Are West Coast cities cyclone-prone too?
Yes, but at lower frequency than East Coast. Mumbai, Goa, Mangalore, Kochi face Arabian Sea cyclones every 3-5 years. Recent examples: Cyclone Tauktae (May 2021) hit Gujarat-Maharashtra-Goa; Cyclone Nisarga (June 2020) made landfall near Mumbai. Apply k4 = 1.15-1.20 for design.
Does cyclone factor apply to inland cities?
Per IS 875, k4 applies within 60 km of designated cyclone-prone coast. Inland cities like Pune, Bengaluru, Hyderabad, Nagpur do not require k4 amplification. However, cyclone remnants (post-landfall) can produce locally-high gusts; site-specific assessment is recommended for tall structures within ~150 km of coast.
What's the difference between IS 875 wind speed and cyclone zone?

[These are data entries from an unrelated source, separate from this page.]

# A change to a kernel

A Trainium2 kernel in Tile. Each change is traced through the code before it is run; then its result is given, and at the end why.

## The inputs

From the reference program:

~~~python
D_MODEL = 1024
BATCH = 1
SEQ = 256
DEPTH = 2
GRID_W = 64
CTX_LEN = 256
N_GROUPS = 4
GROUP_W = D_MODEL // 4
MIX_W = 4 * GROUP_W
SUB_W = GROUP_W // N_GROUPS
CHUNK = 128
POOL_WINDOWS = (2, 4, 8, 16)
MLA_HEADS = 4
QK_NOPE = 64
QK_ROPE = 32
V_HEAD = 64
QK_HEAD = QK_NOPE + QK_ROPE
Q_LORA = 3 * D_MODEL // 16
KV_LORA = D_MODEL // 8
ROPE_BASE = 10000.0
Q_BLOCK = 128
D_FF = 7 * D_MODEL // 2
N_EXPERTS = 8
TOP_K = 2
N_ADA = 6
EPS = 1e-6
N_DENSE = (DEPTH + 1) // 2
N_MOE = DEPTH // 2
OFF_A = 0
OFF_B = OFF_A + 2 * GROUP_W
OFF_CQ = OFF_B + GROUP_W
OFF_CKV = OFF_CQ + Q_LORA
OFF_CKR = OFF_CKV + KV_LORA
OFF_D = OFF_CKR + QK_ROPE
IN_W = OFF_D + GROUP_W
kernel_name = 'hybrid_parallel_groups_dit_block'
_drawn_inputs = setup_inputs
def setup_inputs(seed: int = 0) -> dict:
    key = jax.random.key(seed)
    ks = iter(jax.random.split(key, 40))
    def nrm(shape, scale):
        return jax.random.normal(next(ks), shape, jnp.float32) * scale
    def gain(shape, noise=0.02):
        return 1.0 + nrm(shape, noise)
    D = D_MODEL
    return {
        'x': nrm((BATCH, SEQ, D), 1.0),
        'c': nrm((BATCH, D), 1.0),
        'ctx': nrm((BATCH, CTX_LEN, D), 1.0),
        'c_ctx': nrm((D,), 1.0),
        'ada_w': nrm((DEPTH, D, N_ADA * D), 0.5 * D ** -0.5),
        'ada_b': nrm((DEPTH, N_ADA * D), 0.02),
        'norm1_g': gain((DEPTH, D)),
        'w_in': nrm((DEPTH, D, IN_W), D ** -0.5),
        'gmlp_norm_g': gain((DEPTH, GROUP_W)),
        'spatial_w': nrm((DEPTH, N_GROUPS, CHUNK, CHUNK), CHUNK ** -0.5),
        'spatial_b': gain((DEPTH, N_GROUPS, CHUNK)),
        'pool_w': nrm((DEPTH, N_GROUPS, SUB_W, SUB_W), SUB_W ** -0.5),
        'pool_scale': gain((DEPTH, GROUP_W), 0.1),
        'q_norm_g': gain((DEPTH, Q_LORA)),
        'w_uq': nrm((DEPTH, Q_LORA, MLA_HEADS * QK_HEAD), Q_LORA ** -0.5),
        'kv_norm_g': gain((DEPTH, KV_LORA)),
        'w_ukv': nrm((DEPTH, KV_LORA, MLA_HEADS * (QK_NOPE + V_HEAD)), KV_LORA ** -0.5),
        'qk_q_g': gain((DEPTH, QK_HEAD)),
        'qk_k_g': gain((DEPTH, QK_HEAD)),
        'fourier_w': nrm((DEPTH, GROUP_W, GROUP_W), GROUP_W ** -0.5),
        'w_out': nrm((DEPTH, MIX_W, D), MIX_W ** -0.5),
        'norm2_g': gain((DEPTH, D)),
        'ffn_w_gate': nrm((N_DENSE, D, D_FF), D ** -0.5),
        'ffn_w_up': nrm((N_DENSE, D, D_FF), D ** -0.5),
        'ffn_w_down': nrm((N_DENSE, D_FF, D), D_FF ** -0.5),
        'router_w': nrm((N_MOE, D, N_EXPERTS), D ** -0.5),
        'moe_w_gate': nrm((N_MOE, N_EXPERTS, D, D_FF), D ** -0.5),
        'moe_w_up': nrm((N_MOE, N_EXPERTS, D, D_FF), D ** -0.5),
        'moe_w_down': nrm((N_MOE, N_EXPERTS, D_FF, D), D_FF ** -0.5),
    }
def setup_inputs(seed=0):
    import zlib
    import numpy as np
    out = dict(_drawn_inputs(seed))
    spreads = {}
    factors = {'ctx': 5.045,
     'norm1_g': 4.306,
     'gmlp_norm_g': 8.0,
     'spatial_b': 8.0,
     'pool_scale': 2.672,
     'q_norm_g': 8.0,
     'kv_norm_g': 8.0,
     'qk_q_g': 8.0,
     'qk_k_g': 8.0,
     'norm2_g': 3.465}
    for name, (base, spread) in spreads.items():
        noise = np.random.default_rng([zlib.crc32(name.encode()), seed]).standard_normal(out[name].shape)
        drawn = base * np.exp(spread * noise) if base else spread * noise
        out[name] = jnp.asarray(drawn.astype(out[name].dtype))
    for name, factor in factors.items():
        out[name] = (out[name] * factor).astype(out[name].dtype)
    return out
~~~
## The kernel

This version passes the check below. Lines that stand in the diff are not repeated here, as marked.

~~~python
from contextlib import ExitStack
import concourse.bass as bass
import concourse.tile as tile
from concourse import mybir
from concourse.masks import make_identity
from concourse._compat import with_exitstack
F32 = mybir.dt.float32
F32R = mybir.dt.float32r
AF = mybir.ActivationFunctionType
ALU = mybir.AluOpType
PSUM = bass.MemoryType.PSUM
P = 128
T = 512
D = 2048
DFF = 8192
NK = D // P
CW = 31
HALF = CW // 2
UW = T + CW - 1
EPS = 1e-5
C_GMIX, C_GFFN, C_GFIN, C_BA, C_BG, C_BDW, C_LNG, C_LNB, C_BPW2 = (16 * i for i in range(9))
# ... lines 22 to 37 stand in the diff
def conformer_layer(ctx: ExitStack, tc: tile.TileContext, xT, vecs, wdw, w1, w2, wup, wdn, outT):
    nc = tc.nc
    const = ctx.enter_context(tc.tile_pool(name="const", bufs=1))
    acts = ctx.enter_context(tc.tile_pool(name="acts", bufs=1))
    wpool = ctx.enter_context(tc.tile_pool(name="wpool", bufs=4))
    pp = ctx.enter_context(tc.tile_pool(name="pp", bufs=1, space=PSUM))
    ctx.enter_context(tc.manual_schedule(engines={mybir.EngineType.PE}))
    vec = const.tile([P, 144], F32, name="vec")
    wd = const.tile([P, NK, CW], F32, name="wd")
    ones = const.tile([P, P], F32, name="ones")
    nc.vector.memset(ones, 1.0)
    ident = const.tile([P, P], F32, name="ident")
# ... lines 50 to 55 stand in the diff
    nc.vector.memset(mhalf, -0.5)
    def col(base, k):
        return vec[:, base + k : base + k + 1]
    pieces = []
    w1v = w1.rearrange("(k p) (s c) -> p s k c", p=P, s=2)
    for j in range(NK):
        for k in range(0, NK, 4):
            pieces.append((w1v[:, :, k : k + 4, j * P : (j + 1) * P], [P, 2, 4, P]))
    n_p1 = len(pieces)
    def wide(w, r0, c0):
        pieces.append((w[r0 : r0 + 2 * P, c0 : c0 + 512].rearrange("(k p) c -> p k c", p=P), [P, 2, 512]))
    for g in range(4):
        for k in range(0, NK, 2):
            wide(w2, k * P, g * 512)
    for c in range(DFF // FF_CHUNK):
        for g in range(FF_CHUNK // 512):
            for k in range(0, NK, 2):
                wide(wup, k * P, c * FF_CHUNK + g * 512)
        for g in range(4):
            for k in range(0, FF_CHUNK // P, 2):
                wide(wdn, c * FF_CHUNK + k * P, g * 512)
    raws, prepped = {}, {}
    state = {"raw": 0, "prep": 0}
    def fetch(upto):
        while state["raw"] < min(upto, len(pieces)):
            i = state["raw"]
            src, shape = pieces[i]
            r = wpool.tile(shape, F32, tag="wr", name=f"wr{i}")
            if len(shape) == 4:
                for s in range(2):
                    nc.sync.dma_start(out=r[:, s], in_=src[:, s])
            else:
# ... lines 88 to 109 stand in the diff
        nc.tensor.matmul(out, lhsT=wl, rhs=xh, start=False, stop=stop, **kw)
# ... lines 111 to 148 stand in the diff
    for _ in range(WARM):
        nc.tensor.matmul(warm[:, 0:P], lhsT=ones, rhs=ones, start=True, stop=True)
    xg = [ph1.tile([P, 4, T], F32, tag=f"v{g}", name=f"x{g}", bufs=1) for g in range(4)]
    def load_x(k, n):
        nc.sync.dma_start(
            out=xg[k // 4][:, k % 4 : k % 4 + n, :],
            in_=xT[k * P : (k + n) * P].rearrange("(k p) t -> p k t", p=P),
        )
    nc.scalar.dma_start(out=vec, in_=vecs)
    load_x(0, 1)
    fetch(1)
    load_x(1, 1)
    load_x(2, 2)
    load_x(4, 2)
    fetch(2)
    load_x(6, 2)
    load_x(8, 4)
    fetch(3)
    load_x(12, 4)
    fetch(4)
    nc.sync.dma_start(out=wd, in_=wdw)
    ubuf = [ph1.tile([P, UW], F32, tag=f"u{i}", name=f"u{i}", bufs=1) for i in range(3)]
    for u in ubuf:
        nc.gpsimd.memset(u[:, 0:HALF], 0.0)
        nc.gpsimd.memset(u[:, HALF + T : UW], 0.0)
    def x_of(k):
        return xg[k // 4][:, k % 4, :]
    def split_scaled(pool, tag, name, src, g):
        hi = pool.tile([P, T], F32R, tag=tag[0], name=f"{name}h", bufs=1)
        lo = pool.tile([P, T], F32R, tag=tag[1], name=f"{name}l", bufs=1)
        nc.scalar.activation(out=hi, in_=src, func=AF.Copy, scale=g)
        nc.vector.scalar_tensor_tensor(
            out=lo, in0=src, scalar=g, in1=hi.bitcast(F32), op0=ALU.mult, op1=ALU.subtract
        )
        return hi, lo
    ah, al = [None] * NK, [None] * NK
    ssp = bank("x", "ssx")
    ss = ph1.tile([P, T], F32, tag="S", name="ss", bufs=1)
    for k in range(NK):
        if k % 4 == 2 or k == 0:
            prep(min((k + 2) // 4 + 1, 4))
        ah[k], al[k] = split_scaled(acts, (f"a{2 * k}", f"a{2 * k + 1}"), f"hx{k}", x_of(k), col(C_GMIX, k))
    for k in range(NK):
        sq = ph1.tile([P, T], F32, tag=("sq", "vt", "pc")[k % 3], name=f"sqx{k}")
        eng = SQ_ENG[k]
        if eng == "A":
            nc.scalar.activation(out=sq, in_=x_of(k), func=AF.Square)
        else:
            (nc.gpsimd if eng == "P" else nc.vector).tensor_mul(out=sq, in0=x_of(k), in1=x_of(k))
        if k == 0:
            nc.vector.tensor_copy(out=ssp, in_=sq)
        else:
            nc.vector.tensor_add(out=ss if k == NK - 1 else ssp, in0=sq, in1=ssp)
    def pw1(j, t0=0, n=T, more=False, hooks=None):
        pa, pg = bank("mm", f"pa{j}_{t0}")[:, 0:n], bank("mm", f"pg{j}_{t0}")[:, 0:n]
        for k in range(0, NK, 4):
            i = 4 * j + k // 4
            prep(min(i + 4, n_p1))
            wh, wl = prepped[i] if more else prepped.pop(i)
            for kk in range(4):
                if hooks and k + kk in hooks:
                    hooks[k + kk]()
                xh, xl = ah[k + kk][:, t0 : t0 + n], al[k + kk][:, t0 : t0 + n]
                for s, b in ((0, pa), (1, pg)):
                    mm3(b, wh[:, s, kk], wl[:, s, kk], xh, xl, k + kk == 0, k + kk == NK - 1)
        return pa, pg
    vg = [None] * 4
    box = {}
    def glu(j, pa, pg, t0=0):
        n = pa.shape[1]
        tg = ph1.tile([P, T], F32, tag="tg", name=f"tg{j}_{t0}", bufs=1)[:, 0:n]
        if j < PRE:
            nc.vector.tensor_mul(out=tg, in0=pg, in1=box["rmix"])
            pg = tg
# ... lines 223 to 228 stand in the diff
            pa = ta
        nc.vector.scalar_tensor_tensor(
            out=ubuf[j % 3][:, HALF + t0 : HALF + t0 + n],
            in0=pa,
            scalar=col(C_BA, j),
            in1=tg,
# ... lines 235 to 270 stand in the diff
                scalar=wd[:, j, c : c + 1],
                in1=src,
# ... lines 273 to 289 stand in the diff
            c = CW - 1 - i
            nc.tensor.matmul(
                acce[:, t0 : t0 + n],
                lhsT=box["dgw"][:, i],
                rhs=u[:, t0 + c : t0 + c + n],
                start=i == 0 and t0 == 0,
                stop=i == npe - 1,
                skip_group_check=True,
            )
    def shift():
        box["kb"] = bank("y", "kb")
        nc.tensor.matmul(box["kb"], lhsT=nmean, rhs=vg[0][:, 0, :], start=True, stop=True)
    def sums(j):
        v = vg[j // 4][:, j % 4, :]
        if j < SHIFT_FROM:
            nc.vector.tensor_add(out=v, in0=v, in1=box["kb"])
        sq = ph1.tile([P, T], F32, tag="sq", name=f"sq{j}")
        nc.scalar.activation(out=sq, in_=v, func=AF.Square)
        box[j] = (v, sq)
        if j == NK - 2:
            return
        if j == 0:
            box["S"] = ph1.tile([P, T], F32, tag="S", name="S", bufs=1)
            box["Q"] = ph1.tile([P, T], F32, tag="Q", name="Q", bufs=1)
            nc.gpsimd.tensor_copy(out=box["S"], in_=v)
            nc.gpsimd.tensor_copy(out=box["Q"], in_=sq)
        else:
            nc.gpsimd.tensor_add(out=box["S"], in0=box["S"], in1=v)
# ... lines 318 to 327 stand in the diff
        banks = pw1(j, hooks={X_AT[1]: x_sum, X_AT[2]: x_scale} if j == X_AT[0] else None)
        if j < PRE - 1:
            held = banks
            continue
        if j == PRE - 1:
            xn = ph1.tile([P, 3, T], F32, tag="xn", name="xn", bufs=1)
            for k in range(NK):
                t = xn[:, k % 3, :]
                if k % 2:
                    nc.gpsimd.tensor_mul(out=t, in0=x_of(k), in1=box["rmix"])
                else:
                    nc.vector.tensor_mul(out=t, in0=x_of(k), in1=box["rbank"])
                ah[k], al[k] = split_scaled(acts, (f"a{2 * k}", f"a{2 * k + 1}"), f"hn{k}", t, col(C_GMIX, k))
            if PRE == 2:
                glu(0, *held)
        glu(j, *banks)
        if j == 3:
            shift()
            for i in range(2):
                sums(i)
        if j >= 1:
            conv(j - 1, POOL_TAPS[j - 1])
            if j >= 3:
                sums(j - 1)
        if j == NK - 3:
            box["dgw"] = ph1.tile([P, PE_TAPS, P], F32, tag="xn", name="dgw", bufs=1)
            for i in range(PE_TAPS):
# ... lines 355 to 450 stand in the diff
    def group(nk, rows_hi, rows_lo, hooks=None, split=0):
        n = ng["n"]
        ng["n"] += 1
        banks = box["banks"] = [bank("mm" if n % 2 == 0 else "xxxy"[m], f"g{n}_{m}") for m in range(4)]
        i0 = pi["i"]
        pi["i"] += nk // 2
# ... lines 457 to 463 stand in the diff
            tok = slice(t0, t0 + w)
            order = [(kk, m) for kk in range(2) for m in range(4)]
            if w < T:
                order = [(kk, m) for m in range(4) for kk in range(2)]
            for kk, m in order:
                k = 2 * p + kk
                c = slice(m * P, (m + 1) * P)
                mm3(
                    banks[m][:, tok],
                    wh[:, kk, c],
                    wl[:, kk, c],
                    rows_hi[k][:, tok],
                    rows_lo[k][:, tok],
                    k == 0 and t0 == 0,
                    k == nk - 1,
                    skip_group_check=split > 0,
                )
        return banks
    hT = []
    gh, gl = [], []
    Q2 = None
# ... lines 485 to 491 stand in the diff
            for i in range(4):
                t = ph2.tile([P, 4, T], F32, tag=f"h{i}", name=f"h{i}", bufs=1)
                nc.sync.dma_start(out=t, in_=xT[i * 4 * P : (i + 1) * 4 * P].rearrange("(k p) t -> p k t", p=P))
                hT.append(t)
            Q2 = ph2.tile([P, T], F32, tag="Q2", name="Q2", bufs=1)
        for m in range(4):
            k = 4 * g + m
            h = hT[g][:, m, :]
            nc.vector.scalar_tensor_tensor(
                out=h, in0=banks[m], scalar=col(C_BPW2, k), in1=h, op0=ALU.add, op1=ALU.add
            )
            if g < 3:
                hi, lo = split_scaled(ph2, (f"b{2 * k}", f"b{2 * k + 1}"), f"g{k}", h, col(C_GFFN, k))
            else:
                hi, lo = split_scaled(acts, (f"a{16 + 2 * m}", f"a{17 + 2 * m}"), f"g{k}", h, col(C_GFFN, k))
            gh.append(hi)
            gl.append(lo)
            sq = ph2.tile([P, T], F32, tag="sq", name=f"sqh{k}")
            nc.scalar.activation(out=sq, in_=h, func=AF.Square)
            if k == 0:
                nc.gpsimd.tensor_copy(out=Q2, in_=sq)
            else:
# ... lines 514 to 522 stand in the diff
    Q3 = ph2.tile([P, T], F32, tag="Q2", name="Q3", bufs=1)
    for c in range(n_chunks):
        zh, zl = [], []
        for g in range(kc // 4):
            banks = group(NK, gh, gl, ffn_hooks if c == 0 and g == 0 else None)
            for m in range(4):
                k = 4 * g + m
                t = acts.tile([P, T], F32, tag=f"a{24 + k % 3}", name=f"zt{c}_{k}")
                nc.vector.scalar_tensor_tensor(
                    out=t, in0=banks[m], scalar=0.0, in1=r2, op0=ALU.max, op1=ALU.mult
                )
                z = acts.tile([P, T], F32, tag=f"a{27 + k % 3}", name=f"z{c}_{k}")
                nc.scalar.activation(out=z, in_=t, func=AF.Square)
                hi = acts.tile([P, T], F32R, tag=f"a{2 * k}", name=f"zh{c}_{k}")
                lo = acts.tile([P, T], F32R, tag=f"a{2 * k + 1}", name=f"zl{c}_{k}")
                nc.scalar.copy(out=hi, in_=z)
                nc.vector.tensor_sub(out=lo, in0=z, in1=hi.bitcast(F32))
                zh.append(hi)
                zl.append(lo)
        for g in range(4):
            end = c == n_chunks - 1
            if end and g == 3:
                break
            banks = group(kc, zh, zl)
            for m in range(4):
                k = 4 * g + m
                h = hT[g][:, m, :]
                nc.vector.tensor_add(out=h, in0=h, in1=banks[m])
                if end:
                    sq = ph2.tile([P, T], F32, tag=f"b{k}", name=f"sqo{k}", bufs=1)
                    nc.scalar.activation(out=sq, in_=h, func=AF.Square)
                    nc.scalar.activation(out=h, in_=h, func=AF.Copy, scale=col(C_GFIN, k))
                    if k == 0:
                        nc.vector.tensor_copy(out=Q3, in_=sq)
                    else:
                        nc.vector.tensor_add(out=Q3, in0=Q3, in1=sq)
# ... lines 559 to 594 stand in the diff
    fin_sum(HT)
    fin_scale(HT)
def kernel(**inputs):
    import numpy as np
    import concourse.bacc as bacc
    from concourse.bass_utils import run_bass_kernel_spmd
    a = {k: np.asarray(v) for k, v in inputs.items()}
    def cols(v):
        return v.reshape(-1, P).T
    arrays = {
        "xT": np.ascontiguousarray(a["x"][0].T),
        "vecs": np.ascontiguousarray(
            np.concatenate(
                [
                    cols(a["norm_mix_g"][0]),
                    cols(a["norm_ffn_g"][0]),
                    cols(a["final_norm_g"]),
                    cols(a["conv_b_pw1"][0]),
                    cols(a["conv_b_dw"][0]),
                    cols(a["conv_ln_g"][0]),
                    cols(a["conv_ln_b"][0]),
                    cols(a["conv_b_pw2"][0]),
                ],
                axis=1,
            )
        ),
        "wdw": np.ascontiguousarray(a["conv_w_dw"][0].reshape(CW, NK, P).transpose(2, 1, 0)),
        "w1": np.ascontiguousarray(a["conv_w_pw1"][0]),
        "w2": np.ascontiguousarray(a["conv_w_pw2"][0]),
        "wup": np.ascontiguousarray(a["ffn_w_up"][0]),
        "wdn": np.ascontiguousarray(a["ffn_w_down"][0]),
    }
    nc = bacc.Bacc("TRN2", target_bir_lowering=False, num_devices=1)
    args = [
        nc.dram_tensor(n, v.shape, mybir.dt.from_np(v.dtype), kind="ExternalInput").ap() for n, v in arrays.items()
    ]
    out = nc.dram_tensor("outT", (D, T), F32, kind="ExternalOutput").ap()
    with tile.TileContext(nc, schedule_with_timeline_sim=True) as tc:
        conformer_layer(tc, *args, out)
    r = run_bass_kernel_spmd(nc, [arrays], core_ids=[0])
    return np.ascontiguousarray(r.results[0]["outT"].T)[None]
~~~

IS 875 Fig 1 gives Vb (basic wind speed) for non-cyclonic 50-year wind. Annex A identifies cyclone-prone strips where actual cyclone gusts exceed Vb. The k4 factor in Cl. 6.3.4 amplifies Vb in cyclone zones to account for these high-energy events. Use both: Vb from Fig 1 + k4 from Annex A.
Cyclone classification combines IS 875 Annex A guidance with IMD historical track data (1900-2024 landfalling cyclones). For coastal sites within 1 km of high-water mark, apply site-specific surge + storm-water load assessment beyond the standard k4 factor.